The question of whether asset prices get things right is where there is a lot of dispute. Gene [Fama] doesn’t like to talk about that much, but it’s crucial from a policy point of view. We had two enormous bubbles in the last decade, with massive consequences for the allocation of resources.
This is why the separation of the prediction question from the profitability question is so important. If the Federal Reserve is to adopt policies that respond to asset price bubbles, it is necessary only that such phenomena be reliably diagnosed, not that the identification of bubbles be hugely profitable for private investors. And those who deny the possibility of predicting bubbles really ought to provide some direct evidence for this view, independently of the fact that the market is hard to beat. Consider, for instance, this excerpt from Cassidy's interview with Fama:
I guess most people would define a bubble as an extended period during which asset prices depart quite significantly from economic fundamentals.

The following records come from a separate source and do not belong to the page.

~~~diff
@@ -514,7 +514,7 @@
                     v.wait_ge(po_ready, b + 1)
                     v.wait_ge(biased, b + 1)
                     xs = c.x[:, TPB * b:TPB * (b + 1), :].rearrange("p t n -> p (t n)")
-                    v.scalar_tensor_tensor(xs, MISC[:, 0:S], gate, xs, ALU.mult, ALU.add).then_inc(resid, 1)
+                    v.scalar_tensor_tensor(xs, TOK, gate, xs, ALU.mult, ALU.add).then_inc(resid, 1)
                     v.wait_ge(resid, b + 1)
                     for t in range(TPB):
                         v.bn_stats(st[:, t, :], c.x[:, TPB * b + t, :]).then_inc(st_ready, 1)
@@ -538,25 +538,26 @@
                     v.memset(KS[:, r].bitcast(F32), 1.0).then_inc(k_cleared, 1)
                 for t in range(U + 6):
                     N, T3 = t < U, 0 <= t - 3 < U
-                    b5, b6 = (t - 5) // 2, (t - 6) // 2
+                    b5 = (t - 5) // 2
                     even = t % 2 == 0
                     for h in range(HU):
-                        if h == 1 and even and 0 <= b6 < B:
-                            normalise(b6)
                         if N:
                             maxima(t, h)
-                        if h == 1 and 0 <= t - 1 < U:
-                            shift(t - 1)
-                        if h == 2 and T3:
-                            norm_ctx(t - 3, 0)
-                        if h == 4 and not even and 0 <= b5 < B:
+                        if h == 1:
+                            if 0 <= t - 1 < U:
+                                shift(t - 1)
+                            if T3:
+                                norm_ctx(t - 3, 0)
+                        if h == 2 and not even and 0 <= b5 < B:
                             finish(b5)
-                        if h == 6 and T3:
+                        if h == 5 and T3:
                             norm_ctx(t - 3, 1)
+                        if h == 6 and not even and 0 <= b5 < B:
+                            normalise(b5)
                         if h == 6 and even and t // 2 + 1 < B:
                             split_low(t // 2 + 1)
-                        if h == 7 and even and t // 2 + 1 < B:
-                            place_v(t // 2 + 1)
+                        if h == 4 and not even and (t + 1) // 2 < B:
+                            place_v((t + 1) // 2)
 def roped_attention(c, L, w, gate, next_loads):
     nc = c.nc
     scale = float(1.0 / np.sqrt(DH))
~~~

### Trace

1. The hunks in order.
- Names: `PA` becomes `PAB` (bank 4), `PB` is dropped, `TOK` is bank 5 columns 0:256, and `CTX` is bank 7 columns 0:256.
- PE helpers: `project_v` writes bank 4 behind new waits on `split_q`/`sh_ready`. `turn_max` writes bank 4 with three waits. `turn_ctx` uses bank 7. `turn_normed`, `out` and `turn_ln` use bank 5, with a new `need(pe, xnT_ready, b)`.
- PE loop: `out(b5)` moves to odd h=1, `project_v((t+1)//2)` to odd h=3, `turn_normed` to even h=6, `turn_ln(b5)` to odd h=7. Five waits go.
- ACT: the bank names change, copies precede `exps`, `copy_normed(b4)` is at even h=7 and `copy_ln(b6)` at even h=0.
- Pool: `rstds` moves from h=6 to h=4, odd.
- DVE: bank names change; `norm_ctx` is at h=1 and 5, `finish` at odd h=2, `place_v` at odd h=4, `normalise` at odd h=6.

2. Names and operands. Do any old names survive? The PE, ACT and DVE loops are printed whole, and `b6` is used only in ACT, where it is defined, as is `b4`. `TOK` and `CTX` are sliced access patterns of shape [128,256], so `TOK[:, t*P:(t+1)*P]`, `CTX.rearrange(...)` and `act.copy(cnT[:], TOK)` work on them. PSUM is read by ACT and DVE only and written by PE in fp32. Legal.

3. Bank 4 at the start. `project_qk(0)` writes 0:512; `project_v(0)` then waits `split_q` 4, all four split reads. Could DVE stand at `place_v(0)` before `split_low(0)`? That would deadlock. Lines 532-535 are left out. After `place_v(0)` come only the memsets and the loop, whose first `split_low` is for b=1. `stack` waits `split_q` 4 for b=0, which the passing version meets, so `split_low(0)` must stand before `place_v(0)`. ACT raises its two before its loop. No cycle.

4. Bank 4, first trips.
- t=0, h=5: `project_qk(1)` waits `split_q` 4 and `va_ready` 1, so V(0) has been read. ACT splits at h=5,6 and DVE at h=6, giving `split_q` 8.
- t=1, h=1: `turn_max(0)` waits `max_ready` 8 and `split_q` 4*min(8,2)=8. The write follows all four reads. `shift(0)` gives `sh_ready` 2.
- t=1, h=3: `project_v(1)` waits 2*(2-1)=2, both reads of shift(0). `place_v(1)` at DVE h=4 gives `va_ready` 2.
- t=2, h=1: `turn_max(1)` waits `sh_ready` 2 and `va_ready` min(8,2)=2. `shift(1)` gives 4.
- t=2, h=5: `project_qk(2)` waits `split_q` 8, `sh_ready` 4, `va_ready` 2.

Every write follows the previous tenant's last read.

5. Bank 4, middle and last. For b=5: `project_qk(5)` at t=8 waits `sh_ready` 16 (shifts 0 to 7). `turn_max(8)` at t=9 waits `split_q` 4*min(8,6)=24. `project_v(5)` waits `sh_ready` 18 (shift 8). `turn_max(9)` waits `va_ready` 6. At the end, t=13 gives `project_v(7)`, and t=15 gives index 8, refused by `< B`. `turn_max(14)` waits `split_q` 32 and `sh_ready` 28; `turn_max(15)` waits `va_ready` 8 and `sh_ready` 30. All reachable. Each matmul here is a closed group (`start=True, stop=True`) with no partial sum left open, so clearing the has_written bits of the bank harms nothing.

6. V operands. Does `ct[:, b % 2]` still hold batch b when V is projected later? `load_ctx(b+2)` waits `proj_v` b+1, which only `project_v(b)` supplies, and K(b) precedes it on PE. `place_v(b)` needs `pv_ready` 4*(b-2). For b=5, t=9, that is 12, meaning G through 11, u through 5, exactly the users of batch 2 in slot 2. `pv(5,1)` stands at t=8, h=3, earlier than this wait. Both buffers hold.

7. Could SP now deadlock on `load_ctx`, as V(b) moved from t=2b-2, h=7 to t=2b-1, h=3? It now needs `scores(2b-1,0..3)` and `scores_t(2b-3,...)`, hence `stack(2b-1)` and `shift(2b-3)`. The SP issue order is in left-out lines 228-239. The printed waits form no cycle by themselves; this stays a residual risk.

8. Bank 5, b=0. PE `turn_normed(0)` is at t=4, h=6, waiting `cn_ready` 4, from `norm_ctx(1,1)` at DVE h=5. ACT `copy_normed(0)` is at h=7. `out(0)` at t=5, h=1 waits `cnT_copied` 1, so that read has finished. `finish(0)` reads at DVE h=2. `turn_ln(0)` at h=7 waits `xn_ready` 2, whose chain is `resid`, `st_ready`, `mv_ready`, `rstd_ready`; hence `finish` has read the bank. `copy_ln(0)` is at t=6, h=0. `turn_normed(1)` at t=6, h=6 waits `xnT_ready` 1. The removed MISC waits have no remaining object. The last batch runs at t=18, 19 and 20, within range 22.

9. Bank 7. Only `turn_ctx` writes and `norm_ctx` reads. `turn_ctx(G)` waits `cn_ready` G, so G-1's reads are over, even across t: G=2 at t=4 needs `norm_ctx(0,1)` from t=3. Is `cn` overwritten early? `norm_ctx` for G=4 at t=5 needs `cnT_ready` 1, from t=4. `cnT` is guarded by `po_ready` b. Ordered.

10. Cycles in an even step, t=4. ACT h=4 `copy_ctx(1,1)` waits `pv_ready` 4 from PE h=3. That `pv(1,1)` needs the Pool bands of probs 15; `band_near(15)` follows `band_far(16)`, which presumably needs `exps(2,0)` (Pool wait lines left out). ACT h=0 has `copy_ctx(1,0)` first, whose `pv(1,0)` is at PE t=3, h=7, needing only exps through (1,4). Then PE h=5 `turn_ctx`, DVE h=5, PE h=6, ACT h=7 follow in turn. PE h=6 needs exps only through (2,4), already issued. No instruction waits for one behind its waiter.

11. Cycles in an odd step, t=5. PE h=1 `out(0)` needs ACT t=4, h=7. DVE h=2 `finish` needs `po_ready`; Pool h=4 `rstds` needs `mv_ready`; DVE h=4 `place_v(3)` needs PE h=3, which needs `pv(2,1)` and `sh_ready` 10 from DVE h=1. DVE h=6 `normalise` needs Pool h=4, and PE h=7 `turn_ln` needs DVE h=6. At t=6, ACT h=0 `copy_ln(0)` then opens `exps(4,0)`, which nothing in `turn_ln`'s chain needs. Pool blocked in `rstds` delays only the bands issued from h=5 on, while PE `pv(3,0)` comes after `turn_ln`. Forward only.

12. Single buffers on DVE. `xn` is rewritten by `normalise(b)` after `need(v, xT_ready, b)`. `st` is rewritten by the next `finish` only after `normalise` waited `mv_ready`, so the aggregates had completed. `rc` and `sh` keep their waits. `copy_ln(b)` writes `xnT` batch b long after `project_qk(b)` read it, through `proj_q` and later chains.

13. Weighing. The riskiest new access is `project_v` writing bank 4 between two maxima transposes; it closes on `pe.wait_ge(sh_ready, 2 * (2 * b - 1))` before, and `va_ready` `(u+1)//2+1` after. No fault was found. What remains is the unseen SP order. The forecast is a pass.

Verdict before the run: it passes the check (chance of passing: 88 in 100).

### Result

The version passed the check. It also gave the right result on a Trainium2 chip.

That’s what I would think it is, but that means that somebody must have made a lot of money betting on that, if you could identify it. It’s easy to say prices went down, it must have been a bubble, after the fact. I think most bubbles are twenty-twenty hindsight. Now after the fact you always find people who said before the fact that prices are too high. People are always saying that prices are too high. When they turn out to be right, we anoint them. When they turn out to be wrong, we ignore them. They are typically right and wrong about half the time.
Like Sumner, Fama here is alleging that those who take bubbles seriously are suffering from a cognitive illusion. But it's the very last sentence that I find most troubling. How do we know that such individuals are typically right and wrong about half the time? This is an empirical question, and needs to be addressed with data. And studies showing that it is difficult if not impossible to beat the market are not helpful in answering it.